By the time you've saved R11 and restored it afterwards, isn't it a wash in terms of performance against BLWP/RTWP?

 

In a multi-tiered application (which could apply to most applications, such as games) such as:

Would there not be a distinct advantage* in using dedicated workspaces for each logical layer? At least in terms of programmer convenience. As rich noted above, workspace linking is the closest we have to a stack. Using separate workspaces would be a much easier to (for example, referring to the layer drawing above) load some data from the IO layer, process it in some way through the logic layer, and then present it at the presentation layer. E.g. a word processor or text editor. 

 

Thoughts?

[apersson850]

3 hours ago, Willsy said:

Frequently you can make it slightly more efficient.

 

        BL @THING
        ...
        ...
THING   MOV R11,R12  ; save return address
        ...
        ...
        do stuff that uses R11 in some way, like BL @somewhere
        ...
        ...
        B   *R12
 

 

If CRU access isn't used, then there's no problem using R12 to save the return address.

 

As a general thing, if your call a subroutine that's complex enough, then it usually pays to use BLWP. By complex enough I mean something which benefits from using several registers by itself. It may pay in easy to count clock cycles, as you don't have to move around so much data, and it may certainly pay in hours, as it's easier to avoid messing with the caller's data.

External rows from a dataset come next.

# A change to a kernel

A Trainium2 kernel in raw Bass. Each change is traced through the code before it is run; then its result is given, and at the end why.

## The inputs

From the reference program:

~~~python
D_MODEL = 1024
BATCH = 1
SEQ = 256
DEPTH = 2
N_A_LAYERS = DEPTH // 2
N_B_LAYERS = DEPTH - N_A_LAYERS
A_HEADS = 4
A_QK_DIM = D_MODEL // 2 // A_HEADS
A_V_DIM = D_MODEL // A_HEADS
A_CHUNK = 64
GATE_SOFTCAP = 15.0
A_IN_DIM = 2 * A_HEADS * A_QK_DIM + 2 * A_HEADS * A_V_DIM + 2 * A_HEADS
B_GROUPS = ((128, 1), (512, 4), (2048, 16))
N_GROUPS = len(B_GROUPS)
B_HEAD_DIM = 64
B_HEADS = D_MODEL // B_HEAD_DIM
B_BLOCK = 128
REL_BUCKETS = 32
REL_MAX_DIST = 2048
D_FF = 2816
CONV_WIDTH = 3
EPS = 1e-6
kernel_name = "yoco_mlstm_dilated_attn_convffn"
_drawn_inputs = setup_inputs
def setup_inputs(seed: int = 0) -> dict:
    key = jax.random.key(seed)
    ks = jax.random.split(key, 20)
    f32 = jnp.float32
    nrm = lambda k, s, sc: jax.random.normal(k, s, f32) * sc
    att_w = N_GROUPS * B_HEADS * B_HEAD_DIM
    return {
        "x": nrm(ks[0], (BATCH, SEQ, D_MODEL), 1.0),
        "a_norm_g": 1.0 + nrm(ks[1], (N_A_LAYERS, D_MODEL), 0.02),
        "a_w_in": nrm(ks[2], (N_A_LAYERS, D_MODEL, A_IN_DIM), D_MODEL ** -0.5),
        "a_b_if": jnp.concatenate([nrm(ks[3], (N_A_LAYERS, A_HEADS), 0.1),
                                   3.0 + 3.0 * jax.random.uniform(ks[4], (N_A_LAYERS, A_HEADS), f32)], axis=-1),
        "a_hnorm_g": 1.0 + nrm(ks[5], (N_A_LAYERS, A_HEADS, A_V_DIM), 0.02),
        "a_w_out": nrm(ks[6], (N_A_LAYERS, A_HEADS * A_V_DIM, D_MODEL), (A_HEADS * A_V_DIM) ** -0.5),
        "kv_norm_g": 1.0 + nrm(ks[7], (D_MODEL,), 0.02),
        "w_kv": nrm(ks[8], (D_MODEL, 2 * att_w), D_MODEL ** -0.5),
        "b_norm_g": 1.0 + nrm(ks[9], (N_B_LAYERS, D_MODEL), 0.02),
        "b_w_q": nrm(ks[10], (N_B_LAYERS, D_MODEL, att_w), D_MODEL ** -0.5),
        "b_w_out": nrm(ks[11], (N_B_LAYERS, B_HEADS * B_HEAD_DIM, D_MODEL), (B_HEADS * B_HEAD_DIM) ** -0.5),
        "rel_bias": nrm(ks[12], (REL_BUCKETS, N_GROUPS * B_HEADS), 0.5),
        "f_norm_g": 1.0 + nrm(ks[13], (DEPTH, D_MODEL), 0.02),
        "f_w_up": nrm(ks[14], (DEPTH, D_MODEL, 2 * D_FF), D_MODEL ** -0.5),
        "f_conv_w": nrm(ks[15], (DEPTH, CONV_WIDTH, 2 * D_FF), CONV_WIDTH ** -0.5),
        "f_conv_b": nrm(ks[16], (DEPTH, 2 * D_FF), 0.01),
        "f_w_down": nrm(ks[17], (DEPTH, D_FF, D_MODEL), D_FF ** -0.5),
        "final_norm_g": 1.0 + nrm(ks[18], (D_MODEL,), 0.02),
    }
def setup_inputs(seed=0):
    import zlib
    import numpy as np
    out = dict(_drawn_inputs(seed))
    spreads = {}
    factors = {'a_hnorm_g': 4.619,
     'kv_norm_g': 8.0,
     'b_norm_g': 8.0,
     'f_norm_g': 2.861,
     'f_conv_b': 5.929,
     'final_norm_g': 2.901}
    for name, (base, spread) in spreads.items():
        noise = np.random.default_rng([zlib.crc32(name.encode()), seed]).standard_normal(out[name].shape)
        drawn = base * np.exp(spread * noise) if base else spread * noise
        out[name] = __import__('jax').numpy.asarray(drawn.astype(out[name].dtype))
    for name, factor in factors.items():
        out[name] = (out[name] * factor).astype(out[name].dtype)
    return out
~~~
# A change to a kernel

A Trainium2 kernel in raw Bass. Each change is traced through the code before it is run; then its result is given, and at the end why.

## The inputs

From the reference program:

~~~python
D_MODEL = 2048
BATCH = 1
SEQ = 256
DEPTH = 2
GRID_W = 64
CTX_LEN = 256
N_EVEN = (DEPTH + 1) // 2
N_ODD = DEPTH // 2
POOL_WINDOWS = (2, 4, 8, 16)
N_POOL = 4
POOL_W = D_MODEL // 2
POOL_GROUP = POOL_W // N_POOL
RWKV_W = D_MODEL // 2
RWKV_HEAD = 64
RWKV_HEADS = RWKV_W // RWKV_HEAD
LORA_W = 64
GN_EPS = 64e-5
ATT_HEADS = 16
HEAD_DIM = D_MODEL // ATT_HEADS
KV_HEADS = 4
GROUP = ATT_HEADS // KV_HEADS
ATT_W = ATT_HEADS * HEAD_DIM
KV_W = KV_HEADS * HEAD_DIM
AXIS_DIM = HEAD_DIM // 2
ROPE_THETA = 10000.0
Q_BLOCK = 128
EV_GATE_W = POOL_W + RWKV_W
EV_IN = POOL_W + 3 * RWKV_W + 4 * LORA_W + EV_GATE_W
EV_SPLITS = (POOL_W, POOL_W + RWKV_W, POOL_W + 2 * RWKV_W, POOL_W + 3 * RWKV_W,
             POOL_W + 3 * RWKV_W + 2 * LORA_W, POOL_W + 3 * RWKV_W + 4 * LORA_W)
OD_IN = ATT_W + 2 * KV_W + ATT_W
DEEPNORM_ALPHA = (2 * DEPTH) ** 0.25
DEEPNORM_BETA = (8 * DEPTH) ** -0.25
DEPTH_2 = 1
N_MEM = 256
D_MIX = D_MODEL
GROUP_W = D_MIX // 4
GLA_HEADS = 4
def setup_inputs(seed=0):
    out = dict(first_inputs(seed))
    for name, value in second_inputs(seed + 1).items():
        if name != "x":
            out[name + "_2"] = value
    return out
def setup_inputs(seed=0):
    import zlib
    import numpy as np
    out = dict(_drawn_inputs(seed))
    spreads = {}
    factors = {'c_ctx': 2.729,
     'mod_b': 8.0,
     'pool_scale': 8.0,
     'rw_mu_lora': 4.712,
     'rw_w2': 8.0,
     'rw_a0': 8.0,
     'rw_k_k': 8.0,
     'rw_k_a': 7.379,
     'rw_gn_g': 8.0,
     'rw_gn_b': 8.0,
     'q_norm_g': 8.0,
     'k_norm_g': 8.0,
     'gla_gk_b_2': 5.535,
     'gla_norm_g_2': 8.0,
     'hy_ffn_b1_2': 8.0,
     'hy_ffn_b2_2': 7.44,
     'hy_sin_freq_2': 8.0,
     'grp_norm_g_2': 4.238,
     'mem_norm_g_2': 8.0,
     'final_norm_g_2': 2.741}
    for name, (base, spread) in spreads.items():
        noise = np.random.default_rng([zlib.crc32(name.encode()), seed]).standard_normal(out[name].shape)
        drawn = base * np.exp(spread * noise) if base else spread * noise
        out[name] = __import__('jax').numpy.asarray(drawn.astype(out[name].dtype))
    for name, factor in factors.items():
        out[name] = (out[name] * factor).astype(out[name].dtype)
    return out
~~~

Especially in machines like mine, that has 16 bit wide RAM everywhere, there's no penalty for having the workspace outside of the scratch pad RAM.

[Willsy]

I forgot to define my asterisk above :-)

 

* depends on your definition of 'advantage' I guess. I'm currently in favour of clarity and ease-of-coding over performance. For example, if you have a hand-rolled keyboard scanning routine, why bother worrying about 'performance' when by far the biggest time sink is the scanning of the keyboard in the first place. Surely better to let the keyboard scan be entirely independent and use its own workspace?

[+TheBF]

2 hours ago, Willsy said:

I forgot to define my asterisk above :-)

 

* depends on your definition of 'advantage' I guess. I'm currently in favour of clarity and ease-of-coding over performance. For example, if you have a hand-rolled keyboard scanning routine, why bother worrying about 'performance' when by far the biggest time sink is the scanning of the keyboard in the first place. Surely better to let the keyboard scan be entirely independent and use its own workspace?

I wonder if part of the issue with "ease-of-coding" is that for years we were using an assembler with no macro capability.

The assembler I use has PUSH, POP,  RPUSH and RPOP for the two Forth stacks. If we accept the performance hit, it's pretty easy to use.

And since the 9900 accesses memory so easily even parameters sitting on the stack(s) can he modified with little effort.

 

[apersson850]

Since the p-system was my favorite environment, I enjoyed a macro assembler as soon as I got the p-code card. BLS (Branch with Link on Stack) and RLS (Return with Link from Stack) were some of my definitions.

[+TheBF]

2 hours ago, apersson850 said:

Since the p-system was my favorite environment, I enjoyed a macro assembler as soon as I got the p-code card. BLS (Branch with Link on Stack) and RLS (Return with Link from Stack) were some of my definitions.

I named mine CALL and RET   

 

[RXB]

Yea I forgot the cost in CPU cycles having to save R11 and then put it back for a return.

MOV  R11,R9

B      *R9

 

Versus

BLWP @Address

RTWP

 

BL is going to run out of Registers to use fast and no way around that.

And each time you need to do a BL to another subroutine you need another register to save that address:

MOV   R11,R8

B       *R8

Also you have to add in those two lines to get back to original routing that it came from so how is that faster?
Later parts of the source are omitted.